*** Block opens ***

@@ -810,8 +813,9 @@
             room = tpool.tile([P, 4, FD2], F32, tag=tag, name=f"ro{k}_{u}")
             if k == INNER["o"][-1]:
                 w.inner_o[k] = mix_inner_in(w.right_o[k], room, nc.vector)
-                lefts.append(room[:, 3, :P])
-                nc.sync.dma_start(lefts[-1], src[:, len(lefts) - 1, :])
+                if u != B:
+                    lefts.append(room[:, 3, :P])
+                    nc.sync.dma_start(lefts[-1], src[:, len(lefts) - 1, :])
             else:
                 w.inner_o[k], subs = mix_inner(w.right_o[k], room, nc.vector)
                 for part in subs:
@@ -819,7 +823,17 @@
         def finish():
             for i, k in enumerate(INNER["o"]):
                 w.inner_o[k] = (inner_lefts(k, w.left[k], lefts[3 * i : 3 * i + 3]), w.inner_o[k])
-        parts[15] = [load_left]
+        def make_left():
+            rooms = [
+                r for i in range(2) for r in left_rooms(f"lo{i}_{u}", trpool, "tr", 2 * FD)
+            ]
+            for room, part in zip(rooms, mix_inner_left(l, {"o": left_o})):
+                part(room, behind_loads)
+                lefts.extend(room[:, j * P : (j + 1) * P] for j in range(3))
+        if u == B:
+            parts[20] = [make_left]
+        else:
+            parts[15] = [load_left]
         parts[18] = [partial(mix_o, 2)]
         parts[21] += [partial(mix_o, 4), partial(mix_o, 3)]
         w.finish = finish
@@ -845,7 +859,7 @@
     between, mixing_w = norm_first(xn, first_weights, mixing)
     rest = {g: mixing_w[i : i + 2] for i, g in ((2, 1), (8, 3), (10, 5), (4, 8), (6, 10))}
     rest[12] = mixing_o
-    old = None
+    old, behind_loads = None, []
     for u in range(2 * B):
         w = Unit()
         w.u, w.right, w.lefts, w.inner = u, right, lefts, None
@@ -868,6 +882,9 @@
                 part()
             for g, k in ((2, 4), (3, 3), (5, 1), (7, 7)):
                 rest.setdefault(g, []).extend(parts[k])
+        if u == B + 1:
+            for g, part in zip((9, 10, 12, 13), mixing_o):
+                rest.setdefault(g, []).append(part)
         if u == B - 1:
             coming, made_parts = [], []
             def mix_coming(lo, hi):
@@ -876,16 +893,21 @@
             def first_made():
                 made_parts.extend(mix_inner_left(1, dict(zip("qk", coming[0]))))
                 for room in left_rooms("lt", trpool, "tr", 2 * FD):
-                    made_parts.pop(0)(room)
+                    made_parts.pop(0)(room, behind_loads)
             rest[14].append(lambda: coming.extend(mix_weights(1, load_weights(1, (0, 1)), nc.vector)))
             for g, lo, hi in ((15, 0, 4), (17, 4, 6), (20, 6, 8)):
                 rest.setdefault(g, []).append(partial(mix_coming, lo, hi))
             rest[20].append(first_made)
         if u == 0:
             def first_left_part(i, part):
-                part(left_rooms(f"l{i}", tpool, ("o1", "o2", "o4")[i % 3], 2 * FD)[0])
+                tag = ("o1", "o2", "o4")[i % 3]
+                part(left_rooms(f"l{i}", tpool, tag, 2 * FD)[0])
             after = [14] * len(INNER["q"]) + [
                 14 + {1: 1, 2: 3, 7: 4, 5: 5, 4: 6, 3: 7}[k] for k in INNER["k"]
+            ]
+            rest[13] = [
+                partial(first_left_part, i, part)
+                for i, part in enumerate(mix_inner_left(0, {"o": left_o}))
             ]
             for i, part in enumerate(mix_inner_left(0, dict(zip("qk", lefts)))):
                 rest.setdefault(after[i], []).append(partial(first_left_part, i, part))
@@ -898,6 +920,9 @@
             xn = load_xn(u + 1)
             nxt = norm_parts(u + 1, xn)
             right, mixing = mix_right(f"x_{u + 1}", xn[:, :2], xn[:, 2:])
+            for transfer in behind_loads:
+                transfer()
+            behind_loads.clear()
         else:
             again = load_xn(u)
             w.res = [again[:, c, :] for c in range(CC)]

*** Block closes ***

Reproduce the records above word for word.

@@ -810,8 +813,9 @@
             room = tpool.tile([P, 4, FD2], F32, tag=tag, name=f"ro{k}_{u}")
             if k == INNER["o"][-1]:
                 w.inner_o[k] = mix_inner_in(w.right_o[k], room, nc.vector)
-                lefts.append(room[:, 3, :P])
-                nc.sync.dma_start(lefts[-1], src[:, len(lefts) - 1, :])
+                if u != B:
+                    lefts.append(room[:, 3, :P])
+                    nc.sync.dma_start(lefts[-1], src[:, len(lefts) - 1, :])
             else:
                 w.inner_o[k], subs = mix_inner(w.right_o[k], room, nc.vector)
                 for part in subs:
@@ -819,7 +823,17 @@
         def finish():
             for i, k in enumerate(INNER["o"]):
                 w.inner_o[k] = (inner_lefts(k, w.left[k], lefts[3 * i : 3 * i + 3]), w.inner_o[k])
-        parts[15] = [load_left]
+        def make_left():
+            rooms = [
+                r for i in range(2) for r in left_rooms(f"lo{i}_{u}", trpool, "tr", 2 * FD)
+            ]
+            for room, part in zip(rooms, mix_inner_left(l, {"o": left_o})):
+                part(room, behind_loads)
+                lefts.extend(room[:, j * P : (j + 1) * P] for j in range(3))
+        if u == B:
+            parts[20] = [make_left]
+        else:
+            parts[15] = [load_left]
         parts[18] = [partial(mix_o, 2)]
         parts[21] += [partial(mix_o, 4), partial(mix_o, 3)]
         w.finish = finish
@@ -845,7 +859,7 @@
     between, mixing_w = norm_first(xn, first_weights, mixing)
     rest = {g: mixing_w[i : i + 2] for i, g in ((2, 1), (8, 3), (10, 5), (4, 8), (6, 10))}
     rest[12] = mixing_o
-    old = None
+    old, behind_loads = None, []
     for u in range(2 * B):
         w = Unit()
         w.u, w.right, w.lefts, w.inner = u, right, lefts, None
@@ -868,6 +882,9 @@
                 part()
             for g, k in ((2, 4), (3, 3), (5, 1), (7, 7)):
                 rest.setdefault(g, []).extend(parts[k])
+        if u == B + 1:
+            for g, part in zip((9, 10, 12, 13), mixing_o):
+                rest.setdefault(g, []).append(part)
         if u == B - 1:
             coming, made_parts = [], []
             def mix_coming(lo, hi):
@@ -876,16 +893,21 @@
             def first_made():
                 made_parts.extend(mix_inner_left(1, dict(zip("qk", coming[0]))))
                 for room in left_rooms("lt", trpool, "tr", 2 * FD):
-                    made_parts.pop(0)(room)
+                    made_parts.pop(0)(room, behind_loads)
             rest[14].append(lambda: coming.extend(mix_weights(1, load_weights(1, (0, 1)), nc.vector)))
             for g, lo, hi in ((15, 0, 4), (17, 4, 6), (20, 6, 8)):
                 rest.setdefault(g, []).append(partial(mix_coming, lo, hi))
             rest[20].append(first_made)
         if u == 0:
             def first_left_part(i, part):
-                part(left_rooms(f"l{i}", tpool, ("o1", "o2", "o4")[i % 3], 2 * FD)[0])
+                tag = ("o1", "o2", "o4")[i % 3]
+                part(left_rooms(f"l{i}", tpool, tag, 2 * FD)[0])
             after = [14] * len(INNER["q"]) + [
                 14 + {1: 1, 2: 3, 7: 4, 5: 5, 4: 6, 3: 7}[k] for k in INNER["k"]
+            ]
+            rest[13] = [
+                partial(first_left_part, i, part)
+                for i, part in enumerate(mix_inner_left(0, {"o": left_o}))
             ]
             for i, part in enumerate(mix_inner_left(0, dict(zip("qk", lefts)))):
                 rest.setdefault(after[i], []).append(partial(first_left_part, i, part))
@@ -898,6 +920,9 @@
             xn = load_xn(u + 1)
             nxt = norm_parts(u + 1, xn)
             right, mixing = mix_right(f"x_{u + 1}", xn[:, :2], xn[:, 2:])
+            for transfer in behind_loads:
+                transfer()
+            behind_loads.clear()
         else:
             again = load_xn(u)
             w.res = [again[:, c, :] for c in range(CC)]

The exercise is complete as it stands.